→ TASK OBJECTIVE: Once the line containing "writes banks 4" is found in the entries below, restate it and each following line word for word, stopping after the line containing "14. Weighing. Counts, deadlock".

----- EXERCISE INPUTS

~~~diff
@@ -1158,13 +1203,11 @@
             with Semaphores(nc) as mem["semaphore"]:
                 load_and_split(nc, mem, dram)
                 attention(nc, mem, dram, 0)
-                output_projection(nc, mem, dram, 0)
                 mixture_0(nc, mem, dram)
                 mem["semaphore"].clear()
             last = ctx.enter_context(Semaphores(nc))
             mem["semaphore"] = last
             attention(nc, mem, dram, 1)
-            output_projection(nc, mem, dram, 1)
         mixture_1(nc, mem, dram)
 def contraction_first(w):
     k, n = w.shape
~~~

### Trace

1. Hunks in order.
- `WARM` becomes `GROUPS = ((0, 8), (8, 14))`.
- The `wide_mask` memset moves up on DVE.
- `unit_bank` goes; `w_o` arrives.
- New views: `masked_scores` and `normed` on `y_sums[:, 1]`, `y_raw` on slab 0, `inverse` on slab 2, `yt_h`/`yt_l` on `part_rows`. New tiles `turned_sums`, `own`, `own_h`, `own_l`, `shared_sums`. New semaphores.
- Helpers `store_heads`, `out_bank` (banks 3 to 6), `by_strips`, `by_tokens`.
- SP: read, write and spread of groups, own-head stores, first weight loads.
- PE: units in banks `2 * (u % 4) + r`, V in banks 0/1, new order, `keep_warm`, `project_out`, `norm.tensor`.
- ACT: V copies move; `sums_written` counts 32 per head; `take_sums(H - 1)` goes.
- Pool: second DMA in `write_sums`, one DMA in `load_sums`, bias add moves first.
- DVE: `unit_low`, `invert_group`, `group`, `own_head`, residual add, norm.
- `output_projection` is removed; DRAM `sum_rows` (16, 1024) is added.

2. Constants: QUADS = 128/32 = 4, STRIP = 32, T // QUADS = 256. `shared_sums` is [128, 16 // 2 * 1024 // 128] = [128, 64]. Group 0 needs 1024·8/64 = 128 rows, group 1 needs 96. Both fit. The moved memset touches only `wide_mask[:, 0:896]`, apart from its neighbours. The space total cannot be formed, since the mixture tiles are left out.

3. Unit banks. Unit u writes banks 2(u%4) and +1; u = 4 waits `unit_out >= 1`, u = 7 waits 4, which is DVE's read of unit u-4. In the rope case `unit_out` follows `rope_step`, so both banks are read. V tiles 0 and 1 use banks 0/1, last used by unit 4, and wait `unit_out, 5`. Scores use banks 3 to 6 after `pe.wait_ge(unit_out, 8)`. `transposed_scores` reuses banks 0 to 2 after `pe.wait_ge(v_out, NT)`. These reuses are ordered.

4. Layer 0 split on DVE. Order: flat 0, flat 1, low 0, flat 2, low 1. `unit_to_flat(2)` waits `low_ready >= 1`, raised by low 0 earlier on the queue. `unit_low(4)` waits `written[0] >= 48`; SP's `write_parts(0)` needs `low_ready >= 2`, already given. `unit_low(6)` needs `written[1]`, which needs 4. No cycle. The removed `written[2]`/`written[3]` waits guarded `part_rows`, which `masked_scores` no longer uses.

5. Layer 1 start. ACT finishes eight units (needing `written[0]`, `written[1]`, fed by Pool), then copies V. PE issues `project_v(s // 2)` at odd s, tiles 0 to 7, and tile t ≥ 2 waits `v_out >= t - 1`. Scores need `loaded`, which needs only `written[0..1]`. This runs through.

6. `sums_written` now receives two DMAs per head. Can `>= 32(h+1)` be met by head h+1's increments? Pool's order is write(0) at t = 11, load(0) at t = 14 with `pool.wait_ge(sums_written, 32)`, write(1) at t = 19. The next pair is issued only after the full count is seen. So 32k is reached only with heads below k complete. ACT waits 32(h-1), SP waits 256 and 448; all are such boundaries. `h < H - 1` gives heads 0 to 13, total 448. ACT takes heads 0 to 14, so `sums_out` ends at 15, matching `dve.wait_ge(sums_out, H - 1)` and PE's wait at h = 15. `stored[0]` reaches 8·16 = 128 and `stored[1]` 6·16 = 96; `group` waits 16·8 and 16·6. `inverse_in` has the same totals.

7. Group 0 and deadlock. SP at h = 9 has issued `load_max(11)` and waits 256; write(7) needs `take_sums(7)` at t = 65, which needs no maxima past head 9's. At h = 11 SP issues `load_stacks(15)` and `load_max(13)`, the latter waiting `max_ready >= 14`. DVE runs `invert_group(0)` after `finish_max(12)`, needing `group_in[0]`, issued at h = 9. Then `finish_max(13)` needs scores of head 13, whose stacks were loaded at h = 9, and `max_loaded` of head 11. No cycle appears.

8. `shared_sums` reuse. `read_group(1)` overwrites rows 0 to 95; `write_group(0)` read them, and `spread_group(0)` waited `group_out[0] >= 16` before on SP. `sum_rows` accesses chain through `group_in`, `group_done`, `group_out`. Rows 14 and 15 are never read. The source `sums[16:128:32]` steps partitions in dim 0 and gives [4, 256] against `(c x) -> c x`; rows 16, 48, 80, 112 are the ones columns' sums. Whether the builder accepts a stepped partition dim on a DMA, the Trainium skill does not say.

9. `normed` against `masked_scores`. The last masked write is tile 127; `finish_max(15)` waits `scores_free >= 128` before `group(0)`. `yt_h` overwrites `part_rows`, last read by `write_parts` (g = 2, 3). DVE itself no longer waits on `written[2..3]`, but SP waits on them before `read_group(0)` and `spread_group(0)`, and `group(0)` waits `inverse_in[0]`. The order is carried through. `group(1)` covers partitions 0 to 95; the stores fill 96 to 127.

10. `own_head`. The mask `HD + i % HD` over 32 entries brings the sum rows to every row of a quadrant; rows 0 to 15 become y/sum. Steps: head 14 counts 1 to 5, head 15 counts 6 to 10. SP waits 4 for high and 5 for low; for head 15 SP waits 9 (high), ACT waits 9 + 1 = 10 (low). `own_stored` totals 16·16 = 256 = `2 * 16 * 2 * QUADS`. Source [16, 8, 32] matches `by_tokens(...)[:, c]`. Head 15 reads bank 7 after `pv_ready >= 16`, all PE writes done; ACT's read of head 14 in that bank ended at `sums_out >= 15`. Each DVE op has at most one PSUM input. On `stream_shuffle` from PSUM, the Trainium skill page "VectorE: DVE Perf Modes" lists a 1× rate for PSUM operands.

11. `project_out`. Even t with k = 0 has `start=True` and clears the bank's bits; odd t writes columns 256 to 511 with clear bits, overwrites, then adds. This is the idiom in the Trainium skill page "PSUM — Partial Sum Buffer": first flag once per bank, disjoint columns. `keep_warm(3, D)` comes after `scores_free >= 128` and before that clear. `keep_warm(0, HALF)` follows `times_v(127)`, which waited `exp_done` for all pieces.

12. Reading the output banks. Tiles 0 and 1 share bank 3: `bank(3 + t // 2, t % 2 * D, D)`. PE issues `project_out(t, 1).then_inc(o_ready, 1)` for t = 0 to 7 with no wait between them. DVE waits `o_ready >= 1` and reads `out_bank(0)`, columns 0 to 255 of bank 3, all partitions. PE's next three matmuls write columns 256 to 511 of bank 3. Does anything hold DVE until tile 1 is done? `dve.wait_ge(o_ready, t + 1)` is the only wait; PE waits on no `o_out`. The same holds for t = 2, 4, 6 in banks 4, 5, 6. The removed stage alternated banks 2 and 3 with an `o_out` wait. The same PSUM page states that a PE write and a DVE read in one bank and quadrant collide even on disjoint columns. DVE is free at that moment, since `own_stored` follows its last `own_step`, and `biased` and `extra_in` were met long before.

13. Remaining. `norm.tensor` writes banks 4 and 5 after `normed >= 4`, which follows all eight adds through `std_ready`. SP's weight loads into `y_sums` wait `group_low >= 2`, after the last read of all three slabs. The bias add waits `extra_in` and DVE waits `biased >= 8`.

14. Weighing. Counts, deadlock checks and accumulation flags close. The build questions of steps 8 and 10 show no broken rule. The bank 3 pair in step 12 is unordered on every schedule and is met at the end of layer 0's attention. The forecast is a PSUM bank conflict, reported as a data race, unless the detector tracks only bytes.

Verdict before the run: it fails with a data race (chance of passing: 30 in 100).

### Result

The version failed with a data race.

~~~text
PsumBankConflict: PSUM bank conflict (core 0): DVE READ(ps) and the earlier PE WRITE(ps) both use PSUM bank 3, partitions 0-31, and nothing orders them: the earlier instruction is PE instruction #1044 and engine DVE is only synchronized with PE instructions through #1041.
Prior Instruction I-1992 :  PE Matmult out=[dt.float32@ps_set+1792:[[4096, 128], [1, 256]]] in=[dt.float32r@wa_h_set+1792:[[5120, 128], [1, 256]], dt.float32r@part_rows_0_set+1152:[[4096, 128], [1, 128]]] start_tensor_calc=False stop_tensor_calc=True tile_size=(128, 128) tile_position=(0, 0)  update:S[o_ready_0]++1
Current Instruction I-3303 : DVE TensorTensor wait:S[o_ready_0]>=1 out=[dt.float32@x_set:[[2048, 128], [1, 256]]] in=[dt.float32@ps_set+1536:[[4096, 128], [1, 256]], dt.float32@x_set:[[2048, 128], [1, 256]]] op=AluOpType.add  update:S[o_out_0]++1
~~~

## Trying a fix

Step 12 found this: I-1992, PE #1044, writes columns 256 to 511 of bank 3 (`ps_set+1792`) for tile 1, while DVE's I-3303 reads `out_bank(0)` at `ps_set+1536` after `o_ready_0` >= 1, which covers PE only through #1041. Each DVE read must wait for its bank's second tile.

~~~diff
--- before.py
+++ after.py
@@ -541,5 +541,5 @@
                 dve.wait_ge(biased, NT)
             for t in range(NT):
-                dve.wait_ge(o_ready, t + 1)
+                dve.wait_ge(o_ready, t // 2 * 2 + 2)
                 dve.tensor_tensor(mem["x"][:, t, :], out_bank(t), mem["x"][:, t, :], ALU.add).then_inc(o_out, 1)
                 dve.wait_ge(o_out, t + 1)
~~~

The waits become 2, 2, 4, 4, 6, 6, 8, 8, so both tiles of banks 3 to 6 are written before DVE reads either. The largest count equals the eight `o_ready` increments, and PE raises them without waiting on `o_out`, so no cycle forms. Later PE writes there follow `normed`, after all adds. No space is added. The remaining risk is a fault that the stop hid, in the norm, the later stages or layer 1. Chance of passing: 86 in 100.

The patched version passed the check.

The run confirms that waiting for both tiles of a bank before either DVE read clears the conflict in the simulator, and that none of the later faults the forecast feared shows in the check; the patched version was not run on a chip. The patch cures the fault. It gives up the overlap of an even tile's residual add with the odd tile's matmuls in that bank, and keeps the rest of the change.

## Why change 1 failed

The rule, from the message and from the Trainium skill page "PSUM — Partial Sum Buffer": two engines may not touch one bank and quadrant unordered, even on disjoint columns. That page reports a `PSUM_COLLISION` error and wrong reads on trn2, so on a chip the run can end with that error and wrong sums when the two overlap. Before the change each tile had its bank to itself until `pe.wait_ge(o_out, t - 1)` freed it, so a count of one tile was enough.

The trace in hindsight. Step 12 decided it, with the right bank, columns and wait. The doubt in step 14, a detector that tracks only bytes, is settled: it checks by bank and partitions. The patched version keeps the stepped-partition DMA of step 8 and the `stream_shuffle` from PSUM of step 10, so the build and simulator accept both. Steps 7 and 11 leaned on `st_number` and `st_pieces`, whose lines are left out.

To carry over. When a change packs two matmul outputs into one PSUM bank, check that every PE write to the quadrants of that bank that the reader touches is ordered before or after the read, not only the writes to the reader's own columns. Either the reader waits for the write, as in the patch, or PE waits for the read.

----------

→ TASK RESULT:
13. Remaining. `norm.tensor` writes banks 4 and 5 after `normed >= 4`, which follows all eight adds through `std_ready`. SP's weight loads into `y_sums` wait `group_low >= 2`, after the last read of all three slabs. The bias add waits `extra_in` and DVE waits `biased >= 8`.

14. Weighing. Counts, deadlock checks and accumulation flags close. The build questions of steps 8 and 10 show no broken rule. The bank 3 pair in step 12 is unordered on every schedule and is met at the end of layer 0's attention. The forecast is a PSUM bank conflict, reported as a data race, unless the detector tracks only bytes.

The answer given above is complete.